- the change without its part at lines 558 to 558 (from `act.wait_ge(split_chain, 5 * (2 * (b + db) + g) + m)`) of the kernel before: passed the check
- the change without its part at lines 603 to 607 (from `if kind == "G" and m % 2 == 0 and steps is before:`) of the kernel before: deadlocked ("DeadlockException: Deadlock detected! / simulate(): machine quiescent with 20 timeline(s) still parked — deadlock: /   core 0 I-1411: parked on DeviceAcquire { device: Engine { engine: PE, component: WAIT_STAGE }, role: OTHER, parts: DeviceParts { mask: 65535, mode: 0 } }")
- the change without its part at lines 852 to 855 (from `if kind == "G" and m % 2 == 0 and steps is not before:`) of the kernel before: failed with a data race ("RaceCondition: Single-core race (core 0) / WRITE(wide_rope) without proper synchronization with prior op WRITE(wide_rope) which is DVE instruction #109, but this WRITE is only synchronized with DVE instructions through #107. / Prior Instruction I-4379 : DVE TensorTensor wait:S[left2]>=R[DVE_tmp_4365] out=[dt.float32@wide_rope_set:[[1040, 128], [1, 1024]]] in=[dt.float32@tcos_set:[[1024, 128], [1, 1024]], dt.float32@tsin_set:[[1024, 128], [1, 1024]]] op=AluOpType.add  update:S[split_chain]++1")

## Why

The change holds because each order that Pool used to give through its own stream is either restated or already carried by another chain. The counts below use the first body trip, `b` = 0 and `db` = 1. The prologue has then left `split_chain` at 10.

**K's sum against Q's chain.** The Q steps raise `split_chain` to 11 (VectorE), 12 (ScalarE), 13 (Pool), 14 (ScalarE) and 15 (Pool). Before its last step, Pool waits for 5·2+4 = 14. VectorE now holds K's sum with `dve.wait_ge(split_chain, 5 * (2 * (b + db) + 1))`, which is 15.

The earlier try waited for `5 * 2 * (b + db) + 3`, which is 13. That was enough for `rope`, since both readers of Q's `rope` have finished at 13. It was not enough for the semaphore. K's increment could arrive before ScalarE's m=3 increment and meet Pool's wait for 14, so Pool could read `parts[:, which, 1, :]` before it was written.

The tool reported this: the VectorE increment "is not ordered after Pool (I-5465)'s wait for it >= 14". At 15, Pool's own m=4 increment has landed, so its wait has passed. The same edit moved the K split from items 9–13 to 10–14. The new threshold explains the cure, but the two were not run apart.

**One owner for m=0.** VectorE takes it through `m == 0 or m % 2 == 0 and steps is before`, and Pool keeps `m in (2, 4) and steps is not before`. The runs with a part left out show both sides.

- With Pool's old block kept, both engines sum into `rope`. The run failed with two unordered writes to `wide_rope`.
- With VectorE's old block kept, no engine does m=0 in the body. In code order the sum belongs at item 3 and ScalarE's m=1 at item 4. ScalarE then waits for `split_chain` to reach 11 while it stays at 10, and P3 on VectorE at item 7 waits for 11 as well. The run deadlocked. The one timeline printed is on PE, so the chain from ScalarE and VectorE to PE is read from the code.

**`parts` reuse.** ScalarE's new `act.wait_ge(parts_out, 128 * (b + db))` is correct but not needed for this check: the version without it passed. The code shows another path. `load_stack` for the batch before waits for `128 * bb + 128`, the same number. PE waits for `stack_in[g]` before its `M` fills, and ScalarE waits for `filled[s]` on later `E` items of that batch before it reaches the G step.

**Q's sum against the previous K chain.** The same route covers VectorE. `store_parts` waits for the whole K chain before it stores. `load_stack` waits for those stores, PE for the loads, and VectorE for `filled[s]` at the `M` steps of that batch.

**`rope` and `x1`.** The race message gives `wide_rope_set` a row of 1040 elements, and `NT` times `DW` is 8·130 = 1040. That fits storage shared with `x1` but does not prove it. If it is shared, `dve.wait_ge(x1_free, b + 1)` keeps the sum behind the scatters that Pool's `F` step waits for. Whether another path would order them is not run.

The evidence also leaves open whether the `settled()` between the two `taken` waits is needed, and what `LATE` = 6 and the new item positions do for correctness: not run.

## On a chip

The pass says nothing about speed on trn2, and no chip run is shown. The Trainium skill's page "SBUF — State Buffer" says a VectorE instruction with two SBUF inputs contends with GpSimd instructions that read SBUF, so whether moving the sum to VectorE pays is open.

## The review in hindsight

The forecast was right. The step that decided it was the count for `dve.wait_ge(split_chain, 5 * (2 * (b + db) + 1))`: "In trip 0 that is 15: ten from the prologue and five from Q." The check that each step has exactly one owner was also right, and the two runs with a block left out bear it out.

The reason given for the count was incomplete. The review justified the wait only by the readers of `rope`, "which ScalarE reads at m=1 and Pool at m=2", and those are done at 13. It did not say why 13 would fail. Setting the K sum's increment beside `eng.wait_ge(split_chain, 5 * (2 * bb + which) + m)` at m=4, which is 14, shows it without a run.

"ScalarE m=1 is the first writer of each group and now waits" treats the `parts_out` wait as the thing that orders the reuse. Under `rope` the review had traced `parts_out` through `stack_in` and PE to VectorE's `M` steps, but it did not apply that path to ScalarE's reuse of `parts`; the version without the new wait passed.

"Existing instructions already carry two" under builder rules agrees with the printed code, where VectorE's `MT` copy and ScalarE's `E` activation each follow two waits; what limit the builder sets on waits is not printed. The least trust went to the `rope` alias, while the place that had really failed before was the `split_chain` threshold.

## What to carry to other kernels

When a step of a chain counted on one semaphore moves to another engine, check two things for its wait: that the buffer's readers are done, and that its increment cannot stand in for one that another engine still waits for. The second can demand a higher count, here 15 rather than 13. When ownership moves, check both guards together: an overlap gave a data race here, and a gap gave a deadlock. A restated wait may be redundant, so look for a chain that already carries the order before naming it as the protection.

**Directions**
Reproduce the entries above exactly, but only the lines between the line holding "which is 15." and the line holding "- With VectorE's", inclusive.

**Exercise answer**
**K's sum against Q's chain.** The Q steps raise `split_chain` to 11 (VectorE), 12 (ScalarE), 13 (Pool), 14 (ScalarE) and 15 (Pool). Before its last step, Pool waits for 5·2+4 = 14. VectorE now holds K's sum with `dve.wait_ge(split_chain, 5 * (2 * (b + db) + 1))`, which is 15.

The earlier try waited for `5 * 2 * (b + db) + 3`, which is 13. That was enough for `rope`, since both readers of Q's `rope` have finished at 13. It was not enough for the semaphore. K's increment could arrive before ScalarE's m=3 increment and meet Pool's wait for 14, so Pool could read `parts[:, which, 1, :]` before it was written.

The tool reported this: the VectorE increment "is not ordered after Pool (I-5465)'s wait for it >= 14". At 15, Pool's own m=4 increment has landed, so its wait has passed. The same edit moved the K split from items 9–13 to 10–14. The new threshold explains the cure, but the two were not run apart.

**One owner for m=0.** VectorE takes it through `m == 0 or m % 2 == 0 and steps is before`, and Pool keeps `m in (2, 4) and steps is not before`. The runs with a part left out show both sides.

- With Pool's old block kept, both engines sum into `rope`. The run failed with two unordered writes to `wide_rope`.
- With VectorE's old block kept, no engine does m=0 in the body. In code order the sum belongs at item 3 and ScalarE's m=1 at item 4. ScalarE then waits for `split_chain` to reach 11 while it stays at 10, and P3 on VectorE at item 7 waits for 11 as well. The run deadlocked. The one timeline printed is on PE, so the chain from ScalarE and VectorE to PE is read from the code.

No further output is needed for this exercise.